Member of the New Jersey General Assembly from the 13th district
- Incumbent
- Assumed office January 11, 2022 Serving with Gerard Scharfenberger
- Preceded by: Serena DiMaso

Personal details
- Born: July 14, 1972 (age 54) Hoboken, New Jersey, U.S.
- Party: Republican
- Education: Rutgers University, New Brunswick (BA); Seton Hall University (JD);
- Website: Assembly website

= Vicky Flynn =

Member of the New Jersey General Assembly

Victoria Flynn (born July 14, 1972) is an American lawyer and Republican politician who has represented the 13th Legislative District in the New Jersey General Assembly since taking office on January 11, 2022.

==Political career==
Flynn was born in Hoboken, New Jersey, and graduated from Rutgers University and Seton Hall University School of Law.

In 2016, Flynn was elected to the board of education of the Holmdel Township Public Schools and in 2018 became president of the board, having previously served on the board of education of the Nutley Public Schools.

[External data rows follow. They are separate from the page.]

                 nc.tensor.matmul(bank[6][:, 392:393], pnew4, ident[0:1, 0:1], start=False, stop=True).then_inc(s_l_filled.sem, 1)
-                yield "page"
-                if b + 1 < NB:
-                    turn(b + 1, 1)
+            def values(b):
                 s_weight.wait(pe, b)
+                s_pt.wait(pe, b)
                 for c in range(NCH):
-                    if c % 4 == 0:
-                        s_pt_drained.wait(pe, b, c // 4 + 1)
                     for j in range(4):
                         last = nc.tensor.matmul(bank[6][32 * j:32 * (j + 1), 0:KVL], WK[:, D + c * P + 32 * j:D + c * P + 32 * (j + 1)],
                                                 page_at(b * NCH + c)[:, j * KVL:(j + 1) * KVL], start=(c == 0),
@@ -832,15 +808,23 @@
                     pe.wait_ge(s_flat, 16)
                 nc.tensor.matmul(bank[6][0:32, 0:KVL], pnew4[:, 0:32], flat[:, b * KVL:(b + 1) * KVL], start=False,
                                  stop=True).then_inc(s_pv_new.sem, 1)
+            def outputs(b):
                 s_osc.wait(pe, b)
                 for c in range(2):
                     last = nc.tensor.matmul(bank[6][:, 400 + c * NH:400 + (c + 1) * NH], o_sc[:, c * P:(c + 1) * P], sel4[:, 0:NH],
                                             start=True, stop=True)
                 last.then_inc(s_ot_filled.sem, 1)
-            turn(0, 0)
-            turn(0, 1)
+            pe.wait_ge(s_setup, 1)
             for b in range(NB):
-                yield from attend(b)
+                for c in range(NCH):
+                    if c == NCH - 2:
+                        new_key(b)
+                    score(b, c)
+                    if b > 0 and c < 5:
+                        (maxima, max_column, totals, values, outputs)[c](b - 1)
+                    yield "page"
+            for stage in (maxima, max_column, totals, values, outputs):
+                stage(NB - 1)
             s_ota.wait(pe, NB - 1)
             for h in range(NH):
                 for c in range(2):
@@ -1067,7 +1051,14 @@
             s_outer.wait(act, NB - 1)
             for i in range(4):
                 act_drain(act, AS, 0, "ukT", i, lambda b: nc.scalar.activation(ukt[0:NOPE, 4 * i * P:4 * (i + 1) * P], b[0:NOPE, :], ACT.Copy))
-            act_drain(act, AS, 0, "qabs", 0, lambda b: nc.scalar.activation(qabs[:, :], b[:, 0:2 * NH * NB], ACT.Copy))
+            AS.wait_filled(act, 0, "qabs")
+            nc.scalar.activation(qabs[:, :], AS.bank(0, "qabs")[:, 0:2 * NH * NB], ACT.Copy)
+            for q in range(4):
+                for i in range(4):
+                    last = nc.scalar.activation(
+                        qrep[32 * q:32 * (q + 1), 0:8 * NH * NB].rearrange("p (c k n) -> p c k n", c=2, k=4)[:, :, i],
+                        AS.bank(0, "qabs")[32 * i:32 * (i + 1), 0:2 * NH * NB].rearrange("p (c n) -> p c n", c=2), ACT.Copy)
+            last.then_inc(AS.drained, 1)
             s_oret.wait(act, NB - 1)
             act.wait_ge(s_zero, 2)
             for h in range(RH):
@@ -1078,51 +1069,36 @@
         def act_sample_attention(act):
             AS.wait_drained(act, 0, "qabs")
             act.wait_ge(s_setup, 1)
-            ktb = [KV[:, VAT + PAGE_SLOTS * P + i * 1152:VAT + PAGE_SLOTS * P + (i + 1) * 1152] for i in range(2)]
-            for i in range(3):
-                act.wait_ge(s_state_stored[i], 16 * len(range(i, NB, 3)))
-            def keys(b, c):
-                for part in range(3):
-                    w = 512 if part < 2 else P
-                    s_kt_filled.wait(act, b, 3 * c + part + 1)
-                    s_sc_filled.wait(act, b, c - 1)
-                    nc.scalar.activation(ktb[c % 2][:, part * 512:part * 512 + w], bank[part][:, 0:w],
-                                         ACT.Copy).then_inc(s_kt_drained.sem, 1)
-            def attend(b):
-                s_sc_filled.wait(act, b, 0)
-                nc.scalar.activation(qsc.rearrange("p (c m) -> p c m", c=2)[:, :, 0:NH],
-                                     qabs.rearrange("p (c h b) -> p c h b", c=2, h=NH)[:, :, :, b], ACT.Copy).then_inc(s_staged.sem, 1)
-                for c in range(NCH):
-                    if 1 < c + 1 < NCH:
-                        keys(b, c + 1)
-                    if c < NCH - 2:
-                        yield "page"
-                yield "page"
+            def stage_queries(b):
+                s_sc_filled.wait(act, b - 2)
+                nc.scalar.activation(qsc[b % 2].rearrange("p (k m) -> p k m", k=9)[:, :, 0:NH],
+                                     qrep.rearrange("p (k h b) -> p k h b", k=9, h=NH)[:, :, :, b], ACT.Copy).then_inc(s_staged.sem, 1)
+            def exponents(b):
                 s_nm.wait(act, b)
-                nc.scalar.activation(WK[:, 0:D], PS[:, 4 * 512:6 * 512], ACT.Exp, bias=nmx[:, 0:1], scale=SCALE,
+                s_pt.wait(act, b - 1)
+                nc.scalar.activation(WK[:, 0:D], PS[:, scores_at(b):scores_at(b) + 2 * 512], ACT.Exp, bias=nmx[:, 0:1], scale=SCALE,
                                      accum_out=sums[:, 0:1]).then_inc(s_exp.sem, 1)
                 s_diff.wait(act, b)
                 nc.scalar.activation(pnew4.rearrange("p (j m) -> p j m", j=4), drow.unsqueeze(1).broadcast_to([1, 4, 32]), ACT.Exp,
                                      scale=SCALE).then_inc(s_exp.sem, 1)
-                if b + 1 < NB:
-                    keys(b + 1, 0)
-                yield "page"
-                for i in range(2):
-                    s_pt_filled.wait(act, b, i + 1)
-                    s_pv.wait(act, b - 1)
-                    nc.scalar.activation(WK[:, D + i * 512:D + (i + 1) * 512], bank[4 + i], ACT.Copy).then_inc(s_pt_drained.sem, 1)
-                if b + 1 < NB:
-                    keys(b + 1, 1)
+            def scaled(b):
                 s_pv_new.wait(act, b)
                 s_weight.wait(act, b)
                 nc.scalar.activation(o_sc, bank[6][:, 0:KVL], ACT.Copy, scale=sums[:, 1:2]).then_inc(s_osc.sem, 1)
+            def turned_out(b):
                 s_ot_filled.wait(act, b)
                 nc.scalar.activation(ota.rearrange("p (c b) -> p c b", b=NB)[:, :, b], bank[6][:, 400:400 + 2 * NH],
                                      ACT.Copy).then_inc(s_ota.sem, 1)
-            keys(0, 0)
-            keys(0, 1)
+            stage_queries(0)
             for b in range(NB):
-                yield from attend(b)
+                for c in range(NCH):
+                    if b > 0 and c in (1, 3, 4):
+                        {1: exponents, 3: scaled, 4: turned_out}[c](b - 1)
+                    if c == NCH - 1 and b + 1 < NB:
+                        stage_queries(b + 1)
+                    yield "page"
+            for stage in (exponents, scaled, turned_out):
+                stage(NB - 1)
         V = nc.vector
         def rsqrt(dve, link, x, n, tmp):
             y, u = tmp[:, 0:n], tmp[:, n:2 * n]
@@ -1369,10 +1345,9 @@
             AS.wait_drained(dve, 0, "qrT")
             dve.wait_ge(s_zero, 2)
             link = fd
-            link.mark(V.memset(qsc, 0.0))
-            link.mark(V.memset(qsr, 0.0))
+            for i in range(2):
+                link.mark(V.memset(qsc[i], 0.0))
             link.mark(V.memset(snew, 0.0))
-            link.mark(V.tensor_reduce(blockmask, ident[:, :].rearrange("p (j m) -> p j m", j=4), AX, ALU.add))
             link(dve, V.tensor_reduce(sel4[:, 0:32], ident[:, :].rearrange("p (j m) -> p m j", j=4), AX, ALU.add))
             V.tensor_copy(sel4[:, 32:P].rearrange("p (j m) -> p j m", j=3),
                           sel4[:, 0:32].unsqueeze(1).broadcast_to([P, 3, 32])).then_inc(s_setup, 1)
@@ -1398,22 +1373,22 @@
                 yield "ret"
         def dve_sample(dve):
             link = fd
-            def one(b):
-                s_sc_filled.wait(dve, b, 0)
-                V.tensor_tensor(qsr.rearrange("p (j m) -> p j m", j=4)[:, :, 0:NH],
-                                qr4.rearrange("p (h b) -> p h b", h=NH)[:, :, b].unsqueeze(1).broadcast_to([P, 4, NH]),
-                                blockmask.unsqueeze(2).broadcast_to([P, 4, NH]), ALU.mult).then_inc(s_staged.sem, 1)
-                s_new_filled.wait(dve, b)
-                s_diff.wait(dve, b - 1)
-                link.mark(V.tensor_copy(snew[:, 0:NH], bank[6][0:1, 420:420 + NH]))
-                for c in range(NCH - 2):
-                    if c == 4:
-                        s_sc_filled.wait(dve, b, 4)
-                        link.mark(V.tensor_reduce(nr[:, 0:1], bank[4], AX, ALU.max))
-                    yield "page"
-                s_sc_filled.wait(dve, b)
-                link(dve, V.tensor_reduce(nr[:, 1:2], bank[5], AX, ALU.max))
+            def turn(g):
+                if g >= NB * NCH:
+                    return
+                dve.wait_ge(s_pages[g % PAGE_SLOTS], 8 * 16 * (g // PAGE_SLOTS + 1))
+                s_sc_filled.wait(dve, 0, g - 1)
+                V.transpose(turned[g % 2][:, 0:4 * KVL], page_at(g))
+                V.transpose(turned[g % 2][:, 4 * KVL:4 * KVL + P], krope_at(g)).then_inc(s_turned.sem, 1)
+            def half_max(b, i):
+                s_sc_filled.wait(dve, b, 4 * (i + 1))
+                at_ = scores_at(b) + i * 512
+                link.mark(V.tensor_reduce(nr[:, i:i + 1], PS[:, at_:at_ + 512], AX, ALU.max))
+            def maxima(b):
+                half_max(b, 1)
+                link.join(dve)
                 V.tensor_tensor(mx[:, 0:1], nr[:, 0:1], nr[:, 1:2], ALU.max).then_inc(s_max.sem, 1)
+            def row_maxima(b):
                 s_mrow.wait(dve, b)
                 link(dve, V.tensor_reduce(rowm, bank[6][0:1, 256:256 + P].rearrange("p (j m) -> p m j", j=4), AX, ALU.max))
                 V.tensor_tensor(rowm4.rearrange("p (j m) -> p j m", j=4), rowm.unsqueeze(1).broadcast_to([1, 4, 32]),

Flynn ran in the primary for New Jersey's 13th legislative district against incumbent Republican Serena DiMaso. She won the November 2, 2021, general election alongside Republican Gerard Scharfenberger, defeating Democratic candidates Allison Friedman and Erin Howard.

Flynn was one of a record seven new Republican Assemblywomen elected in the 2022 general election, joining seven Republican women incumbents who won re-election that year.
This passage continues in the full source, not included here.